I recently finally found the time to read friend-of-the-blog and esteemed Arabic literature professor and translator Elliot Colla's debut novel, the occupation/detective story Baghdad Central.
The novel features a former Iraqi policeman (and, it turns out, a former former intelligence services officer) named Muhsin el-Khafaji, whose is mistaken for a namesake, a high-ranking Baathist official, and taken in by the Americans and tortured. When they realize their mistake, they put him in charge of re-organizing the Iraqi police force. Meanwhile, he is investigating the disappearance of several young female Iraqi translators, one of whom is his niece.

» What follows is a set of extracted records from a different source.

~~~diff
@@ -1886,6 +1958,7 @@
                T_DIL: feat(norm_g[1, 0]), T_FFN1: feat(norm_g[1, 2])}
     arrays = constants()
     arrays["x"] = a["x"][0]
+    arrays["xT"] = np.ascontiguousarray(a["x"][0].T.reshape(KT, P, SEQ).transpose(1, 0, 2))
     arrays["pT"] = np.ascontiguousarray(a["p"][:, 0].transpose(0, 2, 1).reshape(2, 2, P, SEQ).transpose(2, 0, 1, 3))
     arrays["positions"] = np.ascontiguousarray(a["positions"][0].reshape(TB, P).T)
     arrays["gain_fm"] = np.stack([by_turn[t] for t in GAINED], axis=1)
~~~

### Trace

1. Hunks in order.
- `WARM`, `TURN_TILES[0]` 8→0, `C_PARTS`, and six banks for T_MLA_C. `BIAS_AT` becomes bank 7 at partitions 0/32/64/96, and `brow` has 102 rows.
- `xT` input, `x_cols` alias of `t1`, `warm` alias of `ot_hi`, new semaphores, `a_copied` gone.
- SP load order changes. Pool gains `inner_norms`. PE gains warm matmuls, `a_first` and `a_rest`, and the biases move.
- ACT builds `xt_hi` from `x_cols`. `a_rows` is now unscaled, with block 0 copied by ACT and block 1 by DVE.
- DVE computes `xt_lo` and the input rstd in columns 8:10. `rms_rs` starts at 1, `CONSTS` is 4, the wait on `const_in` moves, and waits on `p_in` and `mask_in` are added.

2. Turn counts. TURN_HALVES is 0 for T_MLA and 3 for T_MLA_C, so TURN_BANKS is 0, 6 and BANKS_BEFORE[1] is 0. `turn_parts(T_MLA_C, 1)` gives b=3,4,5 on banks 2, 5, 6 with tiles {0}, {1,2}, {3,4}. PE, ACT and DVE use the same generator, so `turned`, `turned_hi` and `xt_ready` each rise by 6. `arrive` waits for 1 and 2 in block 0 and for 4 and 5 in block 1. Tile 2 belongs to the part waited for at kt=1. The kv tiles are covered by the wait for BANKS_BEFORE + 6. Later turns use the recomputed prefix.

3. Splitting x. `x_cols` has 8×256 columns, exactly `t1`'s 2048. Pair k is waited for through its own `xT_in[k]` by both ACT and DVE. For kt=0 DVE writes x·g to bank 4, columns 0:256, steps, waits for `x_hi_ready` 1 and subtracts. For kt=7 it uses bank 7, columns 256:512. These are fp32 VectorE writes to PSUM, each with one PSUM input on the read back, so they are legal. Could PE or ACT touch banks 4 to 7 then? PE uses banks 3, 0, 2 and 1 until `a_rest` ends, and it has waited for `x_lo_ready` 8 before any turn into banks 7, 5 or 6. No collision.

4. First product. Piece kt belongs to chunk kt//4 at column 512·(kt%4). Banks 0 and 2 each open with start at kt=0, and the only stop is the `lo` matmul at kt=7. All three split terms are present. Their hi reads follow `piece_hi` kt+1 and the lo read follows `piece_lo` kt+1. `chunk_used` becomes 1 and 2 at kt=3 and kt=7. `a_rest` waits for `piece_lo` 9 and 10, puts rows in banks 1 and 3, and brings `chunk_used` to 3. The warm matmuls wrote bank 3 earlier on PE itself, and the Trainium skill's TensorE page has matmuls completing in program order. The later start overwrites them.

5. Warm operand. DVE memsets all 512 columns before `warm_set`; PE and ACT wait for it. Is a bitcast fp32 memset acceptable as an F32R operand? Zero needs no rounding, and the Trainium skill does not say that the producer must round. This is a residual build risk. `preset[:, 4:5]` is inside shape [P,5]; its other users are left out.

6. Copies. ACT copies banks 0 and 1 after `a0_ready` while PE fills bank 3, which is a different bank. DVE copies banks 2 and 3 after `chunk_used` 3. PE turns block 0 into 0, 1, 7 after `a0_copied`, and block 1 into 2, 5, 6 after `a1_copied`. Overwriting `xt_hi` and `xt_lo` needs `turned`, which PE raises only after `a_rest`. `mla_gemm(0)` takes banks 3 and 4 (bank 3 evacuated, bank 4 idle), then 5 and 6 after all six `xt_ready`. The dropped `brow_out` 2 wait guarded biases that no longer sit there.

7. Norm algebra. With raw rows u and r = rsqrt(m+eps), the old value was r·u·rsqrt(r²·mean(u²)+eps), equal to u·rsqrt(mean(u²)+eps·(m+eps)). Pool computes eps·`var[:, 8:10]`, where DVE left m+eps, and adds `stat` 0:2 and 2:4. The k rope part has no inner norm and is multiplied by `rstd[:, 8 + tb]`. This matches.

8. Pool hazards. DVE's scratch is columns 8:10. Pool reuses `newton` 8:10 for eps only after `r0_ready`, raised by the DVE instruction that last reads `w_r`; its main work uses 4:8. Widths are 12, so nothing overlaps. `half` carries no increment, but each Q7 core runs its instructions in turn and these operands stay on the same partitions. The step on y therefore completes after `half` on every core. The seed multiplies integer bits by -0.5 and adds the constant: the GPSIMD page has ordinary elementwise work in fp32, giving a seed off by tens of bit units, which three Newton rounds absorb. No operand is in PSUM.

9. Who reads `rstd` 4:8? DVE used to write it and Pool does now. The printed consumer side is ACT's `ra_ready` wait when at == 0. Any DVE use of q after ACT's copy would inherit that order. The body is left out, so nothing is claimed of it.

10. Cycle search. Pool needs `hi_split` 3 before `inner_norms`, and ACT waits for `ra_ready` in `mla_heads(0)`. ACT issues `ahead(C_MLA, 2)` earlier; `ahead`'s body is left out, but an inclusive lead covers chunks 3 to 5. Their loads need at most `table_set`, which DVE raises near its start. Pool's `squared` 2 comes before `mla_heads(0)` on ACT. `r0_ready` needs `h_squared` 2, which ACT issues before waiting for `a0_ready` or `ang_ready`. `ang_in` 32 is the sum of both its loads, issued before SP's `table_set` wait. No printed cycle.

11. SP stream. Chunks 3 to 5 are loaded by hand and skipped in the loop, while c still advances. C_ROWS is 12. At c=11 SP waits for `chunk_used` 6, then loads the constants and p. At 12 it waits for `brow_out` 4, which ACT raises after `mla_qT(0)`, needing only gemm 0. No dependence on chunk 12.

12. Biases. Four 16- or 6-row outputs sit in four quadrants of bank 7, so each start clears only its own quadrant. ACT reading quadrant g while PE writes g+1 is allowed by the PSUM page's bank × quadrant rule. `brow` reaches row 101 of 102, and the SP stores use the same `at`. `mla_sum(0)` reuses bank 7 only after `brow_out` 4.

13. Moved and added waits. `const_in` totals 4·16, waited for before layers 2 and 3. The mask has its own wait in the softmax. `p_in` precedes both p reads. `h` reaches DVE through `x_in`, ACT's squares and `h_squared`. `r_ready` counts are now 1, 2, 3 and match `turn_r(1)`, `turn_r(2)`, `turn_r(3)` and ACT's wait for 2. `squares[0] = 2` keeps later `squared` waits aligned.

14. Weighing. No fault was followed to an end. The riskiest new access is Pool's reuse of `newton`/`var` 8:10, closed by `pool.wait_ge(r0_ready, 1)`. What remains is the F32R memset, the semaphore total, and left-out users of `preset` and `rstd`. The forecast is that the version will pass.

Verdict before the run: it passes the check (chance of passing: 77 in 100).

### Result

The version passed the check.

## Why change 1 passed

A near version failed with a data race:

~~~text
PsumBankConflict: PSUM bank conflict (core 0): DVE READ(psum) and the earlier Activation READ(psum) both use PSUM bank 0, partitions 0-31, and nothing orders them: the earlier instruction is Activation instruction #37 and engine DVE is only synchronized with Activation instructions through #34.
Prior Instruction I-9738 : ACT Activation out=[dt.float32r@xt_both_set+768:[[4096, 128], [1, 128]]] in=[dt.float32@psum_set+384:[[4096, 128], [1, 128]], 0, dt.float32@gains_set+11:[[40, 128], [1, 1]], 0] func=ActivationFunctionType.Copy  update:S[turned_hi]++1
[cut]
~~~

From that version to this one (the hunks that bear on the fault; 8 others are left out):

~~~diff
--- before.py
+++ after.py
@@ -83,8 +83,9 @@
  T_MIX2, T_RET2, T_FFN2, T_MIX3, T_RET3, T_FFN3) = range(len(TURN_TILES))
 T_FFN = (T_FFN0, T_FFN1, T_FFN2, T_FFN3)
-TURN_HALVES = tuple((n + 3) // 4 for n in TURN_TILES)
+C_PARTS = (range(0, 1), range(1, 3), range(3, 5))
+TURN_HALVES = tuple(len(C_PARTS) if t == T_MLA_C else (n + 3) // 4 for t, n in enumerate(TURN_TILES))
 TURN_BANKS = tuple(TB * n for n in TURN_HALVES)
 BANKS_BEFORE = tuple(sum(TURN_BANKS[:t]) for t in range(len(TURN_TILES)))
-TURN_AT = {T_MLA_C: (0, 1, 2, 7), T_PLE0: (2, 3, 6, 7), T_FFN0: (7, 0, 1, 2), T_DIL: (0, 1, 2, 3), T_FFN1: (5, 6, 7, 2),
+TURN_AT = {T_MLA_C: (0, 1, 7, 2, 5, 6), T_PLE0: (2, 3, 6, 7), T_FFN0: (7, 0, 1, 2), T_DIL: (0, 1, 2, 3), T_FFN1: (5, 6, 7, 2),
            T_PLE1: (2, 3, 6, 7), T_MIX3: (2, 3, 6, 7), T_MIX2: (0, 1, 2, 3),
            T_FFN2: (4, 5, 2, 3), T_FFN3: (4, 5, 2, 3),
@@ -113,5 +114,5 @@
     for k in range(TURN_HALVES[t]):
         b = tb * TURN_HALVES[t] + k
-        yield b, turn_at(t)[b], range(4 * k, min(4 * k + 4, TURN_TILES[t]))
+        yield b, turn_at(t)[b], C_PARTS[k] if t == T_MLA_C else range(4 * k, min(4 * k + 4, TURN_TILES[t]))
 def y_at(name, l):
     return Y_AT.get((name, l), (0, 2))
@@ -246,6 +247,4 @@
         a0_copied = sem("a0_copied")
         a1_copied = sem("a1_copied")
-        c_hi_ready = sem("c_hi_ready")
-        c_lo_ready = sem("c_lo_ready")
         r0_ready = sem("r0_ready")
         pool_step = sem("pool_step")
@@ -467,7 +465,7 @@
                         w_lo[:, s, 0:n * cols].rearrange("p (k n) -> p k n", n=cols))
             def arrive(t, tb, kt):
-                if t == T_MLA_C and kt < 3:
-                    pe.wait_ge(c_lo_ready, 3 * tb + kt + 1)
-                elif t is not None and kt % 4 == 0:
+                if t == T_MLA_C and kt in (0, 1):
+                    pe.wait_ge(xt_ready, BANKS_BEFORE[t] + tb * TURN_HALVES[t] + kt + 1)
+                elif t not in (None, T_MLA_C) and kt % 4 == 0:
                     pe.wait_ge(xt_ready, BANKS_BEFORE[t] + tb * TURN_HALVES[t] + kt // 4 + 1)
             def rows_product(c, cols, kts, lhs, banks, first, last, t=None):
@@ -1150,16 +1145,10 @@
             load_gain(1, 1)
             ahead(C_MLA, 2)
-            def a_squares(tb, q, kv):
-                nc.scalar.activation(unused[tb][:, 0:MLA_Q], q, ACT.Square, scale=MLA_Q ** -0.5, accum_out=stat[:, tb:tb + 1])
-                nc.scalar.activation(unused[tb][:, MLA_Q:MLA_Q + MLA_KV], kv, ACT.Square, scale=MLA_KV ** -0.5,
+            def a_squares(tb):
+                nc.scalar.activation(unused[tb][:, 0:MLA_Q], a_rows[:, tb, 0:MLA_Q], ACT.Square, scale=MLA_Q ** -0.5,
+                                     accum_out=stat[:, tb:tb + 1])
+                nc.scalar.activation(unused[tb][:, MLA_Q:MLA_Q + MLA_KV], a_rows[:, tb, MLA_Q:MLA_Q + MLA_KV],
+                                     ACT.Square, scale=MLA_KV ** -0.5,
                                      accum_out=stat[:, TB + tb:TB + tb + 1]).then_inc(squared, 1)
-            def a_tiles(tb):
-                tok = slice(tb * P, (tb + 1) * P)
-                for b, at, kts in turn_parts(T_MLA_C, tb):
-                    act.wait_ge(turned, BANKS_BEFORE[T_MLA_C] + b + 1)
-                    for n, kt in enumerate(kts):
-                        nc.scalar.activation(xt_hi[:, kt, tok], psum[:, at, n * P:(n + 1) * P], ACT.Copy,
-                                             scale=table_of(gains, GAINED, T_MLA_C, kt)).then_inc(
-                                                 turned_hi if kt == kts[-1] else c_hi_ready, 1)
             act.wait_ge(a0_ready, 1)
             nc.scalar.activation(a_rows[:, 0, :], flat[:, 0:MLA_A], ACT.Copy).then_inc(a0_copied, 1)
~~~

Khafaji is sympathetic, depressed, afflicted (he has lost a spouse and child) and guilty (that career in the intelligence services…)
What makes Iraq a perfect setting for a noir is not just the deadly chaos there, but the extreme power imbalances.The genre requires the presence of a rich and oblivious upper-class, uncaring of the damage it leaves in its wake. In Raymond Chandler, they are ensconced in the Hollywood hills. In Colla's novel, they live in the Green Zone. Some of the best scenes in the book track the extraordinary disconnect between the Iraqi narrator -- whose daily decision are a matter of life and death -- and the Americans who blithely deliver lectures about the future of Iraq. At a typical pep talk, "Each time the interpreter comes to the work 'benchmark' he stumbles. At first he translates it as 'the sign of the bench,' then 'trace of the longseat,' then 'imprint of the worktable' and so on. Other words like 'synergy' and 'entrepreneurism' wreak even more havoc." I actually wish Colla had mined his premise for more of its dark humor.
Colla's writing is stripped-down and evocative. In the beginning the book has several very short sections narrated from different, ambiguous, sometimes collective viewpoints. When US patrols close in on a building to make a middle-of-the-night arrest, their radios "were clicking and chirping like little birds." After the raid goes awry, "the whole building could feel the silence. It was like getting a shock. That silence was an electric wire lying on the ground."
The plot involves a prostitution ring, terrorists, an alluring university professor, the potential jihadis that have moved into the ground floor of Khafaji's building, and much more. Colla weaves it all together confidently, mixing reminiscences, diversions and well-timed jolts. I was quickly hooked and read the book in a few days (although I wasn't quite satisfied by the story's denouement).
Colla is a professor of Arabic literature at Georgetown University. His down-beat cop is a lover of poetry who makes identifying citations a game with his sick daughter (and meanwhile gives the reader a glimpse of Iraq's extraordinary poetic heritage). One of the poets that Khafaji, and presumably Colla, loves and quotes often is Nazik Malaika:
I will hear your voice every evening
When light dozes off
And worries take refuge in dreams
When desires and passions slumber, when ambition sleeps
When Life Sleeps and Time remains
Awake, sleepless
Like your voice.
In the drowsy dusk resounds your wakeful voice
In my deep yearning
Your eternal voice that never sleeps
Remains awake in me.
Colla even develops an analogy between police work and poetry reading that has to do with noticing rhythms and gaps (I'm not sure how most Arab poets will feel about the parallel).
This atmospheric and gripping book creates a compelling mystery and predicament for its hero, and memorably evokes a time and place many in the US have all too quickly put out of mind.